No, his working at the pickle plant with her mother was not proof that Walter Tucker was Carlene’s father. Sooner or later, everyone in Sweet Valley ended up working there.
But Carl Moore didn’t need much to fire his suspicion. Frannie Jones was a fey Welsh beauty from the Ridge, far back in the mountain woods, with wild-blackberry hair and eyes the color of cigarette smoke. Like smoke, she always seemed to be slipping through his fingers. If she said yes to a date, there was no guarantee she would be there when he went to pick her up. Or if they actually made it to the movies, she was likely to go to the concession stand
for popcorn and never come back to her seat.
He married her thinking that she would finally be all his and would turn into a normal woman who made the beds and washed the dishes, cooked his dinner and sewed his shirts. She married him because she was seventeen and grown—too old for her widowed mama, with five other kids, to take care of—and she didn’t know what else to do with her life. That, and the fact that Carl wanted her more than any other boy ever had. He didn’t give up no matter what she did to him. That’s hard for a woman to resist.
Frannie couldn’t wait to get away from the noise and mess of her family, and she thought marriage would be more freedom, not less; not the unrelenting closeness of a tiny trailer, the sink full of greasy dishwater and the smell of a man’s bowels first thing in the morning—a man who was so jealous that he watched her every move. She couldn’t even take a bath without him checking on her, or go to see her mother without him being there, too. Sometimes she felt as if she were smothering; then she had to get out of that trailer or go stark raving mad.

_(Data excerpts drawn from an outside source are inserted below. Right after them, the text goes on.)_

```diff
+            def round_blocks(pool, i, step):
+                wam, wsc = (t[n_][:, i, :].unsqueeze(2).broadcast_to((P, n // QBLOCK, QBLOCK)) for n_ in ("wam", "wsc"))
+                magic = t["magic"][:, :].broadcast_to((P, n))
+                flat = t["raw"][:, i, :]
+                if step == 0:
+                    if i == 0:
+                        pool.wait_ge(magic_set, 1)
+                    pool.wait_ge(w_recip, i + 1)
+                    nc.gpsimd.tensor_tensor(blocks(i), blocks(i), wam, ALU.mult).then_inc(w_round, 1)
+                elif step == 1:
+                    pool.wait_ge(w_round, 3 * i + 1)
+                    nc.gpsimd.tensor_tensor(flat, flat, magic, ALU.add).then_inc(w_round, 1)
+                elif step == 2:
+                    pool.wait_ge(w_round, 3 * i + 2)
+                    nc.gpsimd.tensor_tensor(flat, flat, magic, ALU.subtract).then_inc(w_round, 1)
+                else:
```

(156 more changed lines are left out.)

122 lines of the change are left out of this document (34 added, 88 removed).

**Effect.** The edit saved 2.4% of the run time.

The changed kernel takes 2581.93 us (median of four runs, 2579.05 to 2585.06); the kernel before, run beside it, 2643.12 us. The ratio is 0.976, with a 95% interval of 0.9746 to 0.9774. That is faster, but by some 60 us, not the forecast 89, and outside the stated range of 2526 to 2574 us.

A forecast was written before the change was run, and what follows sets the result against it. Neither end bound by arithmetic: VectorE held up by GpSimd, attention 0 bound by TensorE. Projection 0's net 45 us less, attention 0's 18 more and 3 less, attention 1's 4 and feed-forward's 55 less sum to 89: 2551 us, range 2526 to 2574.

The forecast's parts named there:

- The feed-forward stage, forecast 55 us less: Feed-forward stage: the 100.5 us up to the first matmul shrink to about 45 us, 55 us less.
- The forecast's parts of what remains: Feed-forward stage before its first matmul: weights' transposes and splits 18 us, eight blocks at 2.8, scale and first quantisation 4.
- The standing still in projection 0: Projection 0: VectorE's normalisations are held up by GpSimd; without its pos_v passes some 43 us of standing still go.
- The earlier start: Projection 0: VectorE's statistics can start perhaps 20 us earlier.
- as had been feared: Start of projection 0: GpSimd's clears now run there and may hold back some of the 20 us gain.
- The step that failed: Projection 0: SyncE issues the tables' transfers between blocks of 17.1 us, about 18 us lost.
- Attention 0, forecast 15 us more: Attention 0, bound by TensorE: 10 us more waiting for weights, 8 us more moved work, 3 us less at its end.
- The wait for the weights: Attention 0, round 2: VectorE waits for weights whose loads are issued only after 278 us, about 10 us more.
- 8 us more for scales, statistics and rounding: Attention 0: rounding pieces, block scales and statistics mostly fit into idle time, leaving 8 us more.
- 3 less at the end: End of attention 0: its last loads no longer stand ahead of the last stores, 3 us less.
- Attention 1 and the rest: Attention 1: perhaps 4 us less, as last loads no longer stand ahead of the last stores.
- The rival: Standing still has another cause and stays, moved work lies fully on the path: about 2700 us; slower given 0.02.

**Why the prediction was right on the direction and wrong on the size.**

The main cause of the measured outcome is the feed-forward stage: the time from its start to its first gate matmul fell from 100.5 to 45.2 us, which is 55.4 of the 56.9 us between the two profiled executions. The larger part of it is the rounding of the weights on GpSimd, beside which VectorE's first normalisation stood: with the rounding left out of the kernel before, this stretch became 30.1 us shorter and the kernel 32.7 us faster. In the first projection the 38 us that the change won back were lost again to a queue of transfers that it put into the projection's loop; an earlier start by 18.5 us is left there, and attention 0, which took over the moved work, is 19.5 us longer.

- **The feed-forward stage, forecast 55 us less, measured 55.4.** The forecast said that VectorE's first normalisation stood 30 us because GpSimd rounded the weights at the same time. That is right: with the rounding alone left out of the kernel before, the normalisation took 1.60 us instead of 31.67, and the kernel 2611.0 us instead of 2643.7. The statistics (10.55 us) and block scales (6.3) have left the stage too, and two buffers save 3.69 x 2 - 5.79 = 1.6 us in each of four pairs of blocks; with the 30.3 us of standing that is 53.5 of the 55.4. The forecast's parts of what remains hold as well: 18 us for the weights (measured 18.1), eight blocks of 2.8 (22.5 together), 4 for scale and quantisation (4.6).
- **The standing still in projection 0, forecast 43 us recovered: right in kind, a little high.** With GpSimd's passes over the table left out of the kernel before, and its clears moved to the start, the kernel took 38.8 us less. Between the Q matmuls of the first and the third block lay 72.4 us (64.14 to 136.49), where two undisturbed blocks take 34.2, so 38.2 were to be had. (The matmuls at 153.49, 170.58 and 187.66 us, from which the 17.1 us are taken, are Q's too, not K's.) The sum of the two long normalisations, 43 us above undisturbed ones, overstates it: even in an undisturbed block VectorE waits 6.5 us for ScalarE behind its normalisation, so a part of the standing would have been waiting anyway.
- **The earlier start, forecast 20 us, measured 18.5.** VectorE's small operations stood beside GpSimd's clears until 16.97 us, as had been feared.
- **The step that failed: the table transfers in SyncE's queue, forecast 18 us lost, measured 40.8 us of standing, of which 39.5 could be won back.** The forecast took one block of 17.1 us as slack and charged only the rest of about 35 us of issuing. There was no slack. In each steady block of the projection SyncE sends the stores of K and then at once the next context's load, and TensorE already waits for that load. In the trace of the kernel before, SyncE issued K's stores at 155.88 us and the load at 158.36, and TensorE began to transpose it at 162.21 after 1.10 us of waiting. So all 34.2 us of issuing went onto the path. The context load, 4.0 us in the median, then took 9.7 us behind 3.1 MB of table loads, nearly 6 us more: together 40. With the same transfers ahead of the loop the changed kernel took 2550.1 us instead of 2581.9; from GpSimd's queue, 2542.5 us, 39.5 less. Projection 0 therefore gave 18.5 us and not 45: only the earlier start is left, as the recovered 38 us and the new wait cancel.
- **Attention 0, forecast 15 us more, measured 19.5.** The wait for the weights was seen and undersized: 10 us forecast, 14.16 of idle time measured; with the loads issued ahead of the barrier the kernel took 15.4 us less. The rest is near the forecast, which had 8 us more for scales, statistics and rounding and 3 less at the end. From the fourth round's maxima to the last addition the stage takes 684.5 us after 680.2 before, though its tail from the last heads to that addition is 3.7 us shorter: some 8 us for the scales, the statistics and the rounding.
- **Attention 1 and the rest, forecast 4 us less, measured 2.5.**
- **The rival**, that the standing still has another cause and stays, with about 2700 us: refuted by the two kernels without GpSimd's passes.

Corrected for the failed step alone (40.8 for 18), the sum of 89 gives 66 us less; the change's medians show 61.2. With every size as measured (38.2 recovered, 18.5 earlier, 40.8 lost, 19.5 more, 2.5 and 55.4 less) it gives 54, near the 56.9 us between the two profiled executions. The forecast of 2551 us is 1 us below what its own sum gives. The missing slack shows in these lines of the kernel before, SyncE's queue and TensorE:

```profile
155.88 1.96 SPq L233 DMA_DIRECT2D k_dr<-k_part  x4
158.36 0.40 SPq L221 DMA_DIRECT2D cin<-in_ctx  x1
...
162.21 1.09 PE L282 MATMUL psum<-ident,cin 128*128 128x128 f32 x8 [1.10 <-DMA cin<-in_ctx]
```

Even on nights when they were sitting and quietly listening to music on the radio, sooner or later Carl would turn away to glance out the window or fish in his pocket for a cigarette, and when he turned back to her, she would be gone.
She might have gone to bed without saying a word. Or into the kitchen for a piece of pie. Or she might not be there at all. Then he would search through the trailer, calling her name, and run outdoors to find her swimming naked in the lake. Or standing in the yard staring at the stars. Once, she stripped off her dress and danced with the mailboxes; waving the filmy nylon dress in the air like Isadora Duncan’s scarf, she floated up and down the road, moving to some fairy song playing in her head.
“Frannie!” Carl called out. “What’s the matter with you? Get ahold of yourself, woman! Get some clothes on and get on in the house!”
“Oh, Carl. You’re no fun. Come out with me! Don’t be such an old grump-bum!”